Influential Blairite think tank the Fabian Society will this Wednesday publish a strongly-worded report calling for the end of self-regulation by solicitors and barristers.

The report, coming amidst growing moves to scrap the Law Society's control of complaints handling, is a devastating attack on self regulation by both professions and is sure to increase the pressure on the Office for the Supervision of Solicitors (OSS).

Written by a solicitor from trade union firm Thompsons, Arun Arora, and Andrew Francis, a researcher at University of Glamorgan's law school, the report states: “In modern Britain, the rights of any profession to both represent and regulate its members are outmoded, outdated and outweighed by the need for consumer protection and confidence within the legal system.”

The justification for self-regulation, it argues, is that it allows the profession freedom to work in its clients' interest.

But the report says this “public service rhetoric” is an excuse for the profession to “legitimise its independence from government”. It says self-regulation secures the profession “significant market advantages” when solicitors are already in a position of power over their clients when it comes to a complaint since they know the legal system.

Highlighting the soaring number of complaints against solicitors – the existence of which was first revealed by The Lawyer – it attacks the OSS' explanation of “increasing consumer awareness”, as flimsy.

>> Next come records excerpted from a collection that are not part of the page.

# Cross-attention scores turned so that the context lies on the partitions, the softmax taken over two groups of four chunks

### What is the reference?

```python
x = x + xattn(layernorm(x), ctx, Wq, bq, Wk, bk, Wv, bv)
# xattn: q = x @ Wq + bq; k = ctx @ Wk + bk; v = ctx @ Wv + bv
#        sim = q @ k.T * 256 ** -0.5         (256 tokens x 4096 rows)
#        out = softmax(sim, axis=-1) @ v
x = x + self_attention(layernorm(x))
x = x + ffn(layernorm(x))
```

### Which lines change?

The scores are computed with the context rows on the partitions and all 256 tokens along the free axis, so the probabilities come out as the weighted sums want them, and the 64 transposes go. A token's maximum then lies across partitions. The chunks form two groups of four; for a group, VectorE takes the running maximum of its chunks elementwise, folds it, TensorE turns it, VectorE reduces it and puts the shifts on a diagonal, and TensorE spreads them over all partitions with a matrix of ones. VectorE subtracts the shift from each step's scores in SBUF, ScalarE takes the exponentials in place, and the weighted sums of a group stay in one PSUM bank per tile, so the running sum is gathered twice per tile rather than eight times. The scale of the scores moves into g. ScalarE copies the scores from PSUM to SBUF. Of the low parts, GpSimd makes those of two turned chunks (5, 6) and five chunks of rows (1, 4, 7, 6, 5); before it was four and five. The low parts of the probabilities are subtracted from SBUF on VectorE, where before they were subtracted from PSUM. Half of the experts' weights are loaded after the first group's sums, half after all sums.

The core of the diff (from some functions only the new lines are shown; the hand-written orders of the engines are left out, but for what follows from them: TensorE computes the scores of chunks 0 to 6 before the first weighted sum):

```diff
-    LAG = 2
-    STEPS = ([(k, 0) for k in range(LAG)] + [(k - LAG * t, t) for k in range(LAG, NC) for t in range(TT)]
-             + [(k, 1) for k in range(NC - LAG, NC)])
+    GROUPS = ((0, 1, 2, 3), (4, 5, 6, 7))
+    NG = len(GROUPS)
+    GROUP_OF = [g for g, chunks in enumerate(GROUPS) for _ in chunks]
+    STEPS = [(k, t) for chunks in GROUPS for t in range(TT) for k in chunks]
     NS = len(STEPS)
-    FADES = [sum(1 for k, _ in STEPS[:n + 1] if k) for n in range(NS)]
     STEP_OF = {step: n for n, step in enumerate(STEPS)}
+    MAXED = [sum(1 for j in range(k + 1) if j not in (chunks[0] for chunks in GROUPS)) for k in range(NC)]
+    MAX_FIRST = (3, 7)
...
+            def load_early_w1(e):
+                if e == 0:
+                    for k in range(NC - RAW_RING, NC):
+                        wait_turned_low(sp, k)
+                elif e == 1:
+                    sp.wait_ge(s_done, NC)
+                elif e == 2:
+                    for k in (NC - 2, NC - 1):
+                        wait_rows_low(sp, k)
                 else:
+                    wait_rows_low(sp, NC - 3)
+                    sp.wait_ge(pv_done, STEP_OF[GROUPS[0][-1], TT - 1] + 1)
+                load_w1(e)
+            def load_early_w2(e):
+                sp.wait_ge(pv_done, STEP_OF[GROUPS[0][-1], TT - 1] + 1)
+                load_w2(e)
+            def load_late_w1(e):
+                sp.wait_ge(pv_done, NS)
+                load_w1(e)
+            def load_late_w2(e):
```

“An alternative and more obvious explanation is that lawyers are failing their clients,” it argues, making an overhaul of the complaints system more urgent.

It also attacks barristers for maintaining their immunity to negligence claims and for creating a new complaints body which is dependent on the Bar Council and has “minimal” lay member involvement.

It suggests an independent regulator modelled on the doctors' complaints body, the General Medical Council, but with a majority of lay people, or on the legal services ombudsman, with expanded support staff.

It says the new solicitors' regulatory body should take over the issuing of practice certificates and donate a proportion of its income to the Law Society, which should become a purely representative body.

The Law Society has been dogged by calls for it to be stripped of its self-regulatory powers in recent years.

The Government has already decided to take the regulation of solicitor financial advisers out of the society's hands, and the Home Office has threatened to set up an independent body to regulate immigration advisers.

Several MPs have been lobbying for the OSS to be scrapped, and it is on the shortlist to be investigated by the Home Affairs Committee.

However, the Government, the Legal Services Ombudsman and the National Consumer Council have all said the OSS should be given more time to improve its record.